Instructions for the task>
Word for word, restate the entries below from their first line through the line that contains "TILE]) for i in range(NX)]".

Extracted data>
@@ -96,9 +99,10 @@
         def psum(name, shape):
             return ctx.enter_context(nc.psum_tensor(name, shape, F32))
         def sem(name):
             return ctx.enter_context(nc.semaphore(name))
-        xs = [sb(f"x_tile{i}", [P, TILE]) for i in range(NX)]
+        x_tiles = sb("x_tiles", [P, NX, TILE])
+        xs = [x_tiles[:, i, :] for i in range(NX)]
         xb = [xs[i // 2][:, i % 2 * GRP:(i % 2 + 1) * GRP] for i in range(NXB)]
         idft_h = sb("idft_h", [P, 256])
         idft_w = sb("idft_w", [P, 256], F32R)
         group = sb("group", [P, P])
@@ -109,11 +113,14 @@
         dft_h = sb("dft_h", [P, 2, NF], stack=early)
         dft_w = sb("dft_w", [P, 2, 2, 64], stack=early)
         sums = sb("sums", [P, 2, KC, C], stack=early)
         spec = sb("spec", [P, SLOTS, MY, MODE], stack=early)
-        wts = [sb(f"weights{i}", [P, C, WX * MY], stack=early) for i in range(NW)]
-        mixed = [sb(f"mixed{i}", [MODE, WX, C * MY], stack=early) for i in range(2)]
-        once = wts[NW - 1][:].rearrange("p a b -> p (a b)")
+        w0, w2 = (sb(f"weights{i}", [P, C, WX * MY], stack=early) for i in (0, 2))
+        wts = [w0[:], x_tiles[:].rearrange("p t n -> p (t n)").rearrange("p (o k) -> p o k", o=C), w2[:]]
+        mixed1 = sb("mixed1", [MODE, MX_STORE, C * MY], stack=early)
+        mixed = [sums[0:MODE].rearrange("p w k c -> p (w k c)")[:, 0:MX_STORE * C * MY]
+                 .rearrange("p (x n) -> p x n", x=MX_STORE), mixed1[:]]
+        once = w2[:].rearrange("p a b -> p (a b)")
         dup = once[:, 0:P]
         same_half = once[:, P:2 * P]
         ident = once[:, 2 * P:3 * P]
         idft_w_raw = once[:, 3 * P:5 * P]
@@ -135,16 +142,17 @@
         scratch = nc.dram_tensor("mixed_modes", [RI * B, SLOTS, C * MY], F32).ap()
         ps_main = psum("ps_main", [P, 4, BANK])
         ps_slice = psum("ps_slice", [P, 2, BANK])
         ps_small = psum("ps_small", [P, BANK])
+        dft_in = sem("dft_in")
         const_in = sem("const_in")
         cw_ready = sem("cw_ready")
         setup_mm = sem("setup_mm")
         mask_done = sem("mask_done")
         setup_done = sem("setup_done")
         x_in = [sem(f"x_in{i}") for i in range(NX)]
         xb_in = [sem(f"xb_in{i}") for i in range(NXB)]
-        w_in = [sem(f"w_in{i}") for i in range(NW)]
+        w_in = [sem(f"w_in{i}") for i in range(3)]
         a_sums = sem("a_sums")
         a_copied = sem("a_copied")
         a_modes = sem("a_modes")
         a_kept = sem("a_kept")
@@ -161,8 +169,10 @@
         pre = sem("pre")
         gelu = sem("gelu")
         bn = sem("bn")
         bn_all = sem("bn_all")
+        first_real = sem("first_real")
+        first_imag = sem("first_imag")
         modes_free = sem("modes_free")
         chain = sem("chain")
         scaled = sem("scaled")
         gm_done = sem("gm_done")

Output for this exercise>
@@ -96,9 +99,10 @@
         def psum(name, shape):
             return ctx.enter_context(nc.psum_tensor(name, shape, F32))
         def sem(name):
             return ctx.enter_context(nc.semaphore(name))
-        xs = [sb(f"x_tile{i}", [P, TILE]) for i in range(NX)]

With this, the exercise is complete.